[INSTRUCTIONS FOR THE TASK]
Can you transcribe every record below exactly as it appears?

[Records excerpted from a collection]
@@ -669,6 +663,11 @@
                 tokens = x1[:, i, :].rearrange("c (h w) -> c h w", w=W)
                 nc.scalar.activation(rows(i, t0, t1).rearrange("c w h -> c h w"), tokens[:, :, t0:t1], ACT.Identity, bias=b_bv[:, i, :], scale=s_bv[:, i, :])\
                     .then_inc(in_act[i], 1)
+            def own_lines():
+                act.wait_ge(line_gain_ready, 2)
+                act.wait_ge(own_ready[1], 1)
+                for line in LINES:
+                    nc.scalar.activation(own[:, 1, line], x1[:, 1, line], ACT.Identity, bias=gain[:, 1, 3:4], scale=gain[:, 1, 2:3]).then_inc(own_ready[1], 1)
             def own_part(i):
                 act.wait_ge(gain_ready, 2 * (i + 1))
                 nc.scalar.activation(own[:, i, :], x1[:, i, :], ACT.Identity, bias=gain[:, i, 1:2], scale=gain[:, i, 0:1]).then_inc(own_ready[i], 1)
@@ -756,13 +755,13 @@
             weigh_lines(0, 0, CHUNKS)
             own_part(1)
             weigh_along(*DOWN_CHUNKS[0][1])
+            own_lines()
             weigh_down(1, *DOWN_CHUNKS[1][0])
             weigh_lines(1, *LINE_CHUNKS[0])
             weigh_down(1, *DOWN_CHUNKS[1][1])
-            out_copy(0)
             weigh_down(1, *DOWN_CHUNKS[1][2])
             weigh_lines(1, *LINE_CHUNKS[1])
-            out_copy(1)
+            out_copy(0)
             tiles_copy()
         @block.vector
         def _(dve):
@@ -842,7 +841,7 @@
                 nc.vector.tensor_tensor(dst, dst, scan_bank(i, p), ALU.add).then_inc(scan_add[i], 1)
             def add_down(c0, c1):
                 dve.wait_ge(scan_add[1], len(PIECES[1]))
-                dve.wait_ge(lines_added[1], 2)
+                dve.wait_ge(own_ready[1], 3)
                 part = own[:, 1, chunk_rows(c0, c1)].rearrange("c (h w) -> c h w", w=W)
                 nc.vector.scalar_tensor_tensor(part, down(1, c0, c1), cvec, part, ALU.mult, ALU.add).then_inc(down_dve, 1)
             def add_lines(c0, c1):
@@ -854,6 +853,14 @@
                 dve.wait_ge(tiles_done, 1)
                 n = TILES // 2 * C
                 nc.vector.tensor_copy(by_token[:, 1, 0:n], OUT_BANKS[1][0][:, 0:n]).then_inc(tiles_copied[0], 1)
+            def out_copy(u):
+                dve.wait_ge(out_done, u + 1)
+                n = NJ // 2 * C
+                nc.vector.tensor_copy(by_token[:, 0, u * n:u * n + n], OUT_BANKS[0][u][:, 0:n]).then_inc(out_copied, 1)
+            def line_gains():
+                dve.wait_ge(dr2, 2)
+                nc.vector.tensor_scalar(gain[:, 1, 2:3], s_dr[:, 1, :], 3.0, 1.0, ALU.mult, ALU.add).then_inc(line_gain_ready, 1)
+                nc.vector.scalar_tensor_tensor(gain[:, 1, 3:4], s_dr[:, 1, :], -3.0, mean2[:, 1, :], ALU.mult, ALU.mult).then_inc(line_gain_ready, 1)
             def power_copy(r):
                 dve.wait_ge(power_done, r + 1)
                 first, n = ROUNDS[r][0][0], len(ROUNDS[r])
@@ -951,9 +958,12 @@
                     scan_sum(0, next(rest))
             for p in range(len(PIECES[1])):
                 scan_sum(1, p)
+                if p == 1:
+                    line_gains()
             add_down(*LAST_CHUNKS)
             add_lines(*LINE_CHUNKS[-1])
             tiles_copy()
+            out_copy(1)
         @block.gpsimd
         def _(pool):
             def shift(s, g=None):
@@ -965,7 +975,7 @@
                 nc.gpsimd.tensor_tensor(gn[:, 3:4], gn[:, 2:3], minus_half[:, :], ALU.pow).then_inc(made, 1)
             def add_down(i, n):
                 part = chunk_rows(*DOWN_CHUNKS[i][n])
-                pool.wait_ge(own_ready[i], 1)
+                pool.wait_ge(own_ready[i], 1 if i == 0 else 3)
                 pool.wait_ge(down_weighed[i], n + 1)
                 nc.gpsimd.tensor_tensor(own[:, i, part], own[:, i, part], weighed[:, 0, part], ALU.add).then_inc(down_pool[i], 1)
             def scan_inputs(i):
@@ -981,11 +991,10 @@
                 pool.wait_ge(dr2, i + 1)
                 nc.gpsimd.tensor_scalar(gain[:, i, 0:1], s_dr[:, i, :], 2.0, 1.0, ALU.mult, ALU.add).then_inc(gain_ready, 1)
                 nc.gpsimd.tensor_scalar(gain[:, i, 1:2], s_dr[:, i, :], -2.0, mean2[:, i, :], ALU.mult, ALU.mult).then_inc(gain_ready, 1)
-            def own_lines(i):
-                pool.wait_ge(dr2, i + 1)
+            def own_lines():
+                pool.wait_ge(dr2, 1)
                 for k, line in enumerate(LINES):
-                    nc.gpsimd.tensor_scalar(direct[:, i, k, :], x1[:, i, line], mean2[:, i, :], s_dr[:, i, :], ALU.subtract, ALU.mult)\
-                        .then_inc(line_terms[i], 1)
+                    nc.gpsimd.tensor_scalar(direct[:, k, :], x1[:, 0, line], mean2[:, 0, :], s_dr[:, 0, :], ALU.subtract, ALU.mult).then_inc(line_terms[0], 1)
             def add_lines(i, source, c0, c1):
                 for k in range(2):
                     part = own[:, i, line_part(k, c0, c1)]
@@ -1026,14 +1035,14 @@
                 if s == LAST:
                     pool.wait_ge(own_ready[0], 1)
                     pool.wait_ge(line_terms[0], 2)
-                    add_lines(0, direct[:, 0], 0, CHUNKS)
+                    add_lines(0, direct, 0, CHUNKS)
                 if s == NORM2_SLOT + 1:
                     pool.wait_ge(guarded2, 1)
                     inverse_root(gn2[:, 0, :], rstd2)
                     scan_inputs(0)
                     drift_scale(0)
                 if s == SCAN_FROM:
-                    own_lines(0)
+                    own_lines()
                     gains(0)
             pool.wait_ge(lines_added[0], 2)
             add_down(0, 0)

[ANSWER SPACE]
@@ -669,6 +663,11 @@
                 tokens = x1[:, i, :].rearrange("c (h w) -> c h w", w=W)
                 nc.scalar.activation(rows(i, t0, t1).rearrange("c w h -> c h w"), tokens[:, :, t0:t1], ACT.Identity, bias=b_bv[:, i, :], scale=s_bv[:, i, :])\
                     .then_inc(in_act[i], 1)
+            def own_lines():
+                act.wait_ge(line_gain_ready, 2)
+                act.wait_ge(own_ready[1], 1)
+                for line in LINES:
+                    nc.scalar.activation(own[:, 1, line], x1[:, 1, line], ACT.Identity, bias=gain[:, 1, 3:4], scale=gain[:, 1, 2:3]).then_inc(own_ready[1], 1)
             def own_part(i):
                 act.wait_ge(gain_ready, 2 * (i + 1))
                 nc.scalar.activation(own[:, i, :], x1[:, i, :], ACT.Identity, bias=gain[:, i, 1:2], scale=gain[:, i, 0:1]).then_inc(own_ready[i], 1)
@@ -756,13 +755,13 @@
             weigh_lines(0, 0, CHUNKS)
             own_part(1)
             weigh_along(*DOWN_CHUNKS[0][1])
+            own_lines()
             weigh_down(1, *DOWN_CHUNKS[1][0])
             weigh_lines(1, *LINE_CHUNKS[0])
             weigh_down(1, *DOWN_CHUNKS[1][1])
-            out_copy(0)
             weigh_down(1, *DOWN_CHUNKS[1][2])
             weigh_lines(1, *LINE_CHUNKS[1])
-            out_copy(1)
+            out_copy(0)
             tiles_copy()
         @block.vector
         def _(dve):
@@ -842,7 +841,7 @@
                 nc.vector.tensor_tensor(dst, dst, scan_bank(i, p), ALU.add).then_inc(scan_add[i], 1)
             def add_down(c0, c1):
                 dve.wait_ge(scan_add[1], len(PIECES[1]))
-                dve.wait_ge(lines_added[1], 2)
+                dve.wait_ge(own_ready[1], 3)
                 part = own[:, 1, chunk_rows(c0, c1)].rearrange("c (h w) -> c h w", w=W)
                 nc.vector.scalar_tensor_tensor(part, down(1, c0, c1), cvec, part, ALU.mult, ALU.add).then_inc(down_dve, 1)
             def add_lines(c0, c1):
@@ -854,6 +853,14 @@
                 dve.wait_ge(tiles_done, 1)
                 n = TILES // 2 * C
                 nc.vector.tensor_copy(by_token[:, 1, 0:n], OUT_BANKS[1][0][:, 0:n]).then_inc(tiles_copied[0], 1)
+            def out_copy(u):
+                dve.wait_ge(out_done, u + 1)
+                n = NJ // 2 * C
+                nc.vector.tensor_copy(by_token[:, 0, u * n:u * n + n], OUT_BANKS[0][u][:, 0:n]).then_inc(out_copied, 1)
+            def line_gains():
+                dve.wait_ge(dr2, 2)
+                nc.vector.tensor_scalar(gain[:, 1, 2:3], s_dr[:, 1, :], 3.0, 1.0, ALU.mult, ALU.add).then_inc(line_gain_ready, 1)
+                nc.vector.scalar_tensor_tensor(gain[:, 1, 3:4], s_dr[:, 1, :], -3.0, mean2[:, 1, :], ALU.mult, ALU.mult).then_inc(line_gain_ready, 1)
             def power_copy(r):
                 dve.wait_ge(power_done, r + 1)
                 first, n = ROUNDS[r][0][0], len(ROUNDS[r])
@@ -951,9 +958,12 @@
                     scan_sum(0, next(rest))
             for p in range(len(PIECES[1])):
                 scan_sum(1, p)
+                if p == 1:
+                    line_gains()
             add_down(*LAST_CHUNKS)
             add_lines(*LINE_CHUNKS[-1])
             tiles_copy()
+            out_copy(1)
         @block.gpsimd
         def _(pool):
             def shift(s, g=None):
@@ -965,7 +975,7 @@
                 nc.gpsimd.tensor_tensor(gn[:, 3:4], gn[:, 2:3], minus_half[:, :], ALU.pow).then_inc(made, 1)
             def add_down(i, n):
                 part = chunk_rows(*DOWN_CHUNKS[i][n])
-                pool.wait_ge(own_ready[i], 1)
+                pool.wait_ge(own_ready[i], 1 if i == 0 else 3)
                 pool.wait_ge(down_weighed[i], n + 1)
                 nc.gpsimd.tensor_tensor(own[:, i, part], own[:, i, part], weighed[:, 0, part], ALU.add).then_inc(down_pool[i], 1)
             def scan_inputs(i):
@@ -981,11 +991,10 @@
                 pool.wait_ge(dr2, i + 1)
                 nc.gpsimd.tensor_scalar(gain[:, i, 0:1], s_dr[:, i, :], 2.0, 1.0, ALU.mult, ALU.add).then_inc(gain_ready, 1)
                 nc.gpsimd.tensor_scalar(gain[:, i, 1:2], s_dr[:, i, :], -2.0, mean2[:, i, :], ALU.mult, ALU.mult).then_inc(gain_ready, 1)
-            def own_lines(i):
-                pool.wait_ge(dr2, i + 1)
+            def own_lines():
+                pool.wait_ge(dr2, 1)
                 for k, line in enumerate(LINES):
-                    nc.gpsimd.tensor_scalar(direct[:, i, k, :], x1[:, i, line], mean2[:, i, :], s_dr[:, i, :], ALU.subtract, ALU.mult)\
-                        .then_inc(line_terms[i], 1)
+                    nc.gpsimd.tensor_scalar(direct[:, k, :], x1[:, 0, line], mean2[:, 0, :], s_dr[:, 0, :], ALU.subtract, ALU.mult).then_inc(line_terms[0], 1)
             def add_lines(i, source, c0, c1):
                 for k in range(2):
                     part = own[:, i, line_part(k, c0, c1)]
@@ -1026,14 +1035,14 @@
                 if s == LAST:
                     pool.wait_ge(own_ready[0], 1)
                     pool.wait_ge(line_terms[0], 2)
-                    add_lines(0, direct[:, 0], 0, CHUNKS)
+                    add_lines(0, direct, 0, CHUNKS)
                 if s == NORM2_SLOT + 1:
                     pool.wait_ge(guarded2, 1)
                     inverse_root(gn2[:, 0, :], rstd2)
                     scan_inputs(0)
                     drift_scale(0)
                 if s == SCAN_FROM:
-                    own_lines(0)
+                    own_lines()
                     gains(0)
             pool.wait_ge(lines_added[0], 2)
             add_down(0, 0)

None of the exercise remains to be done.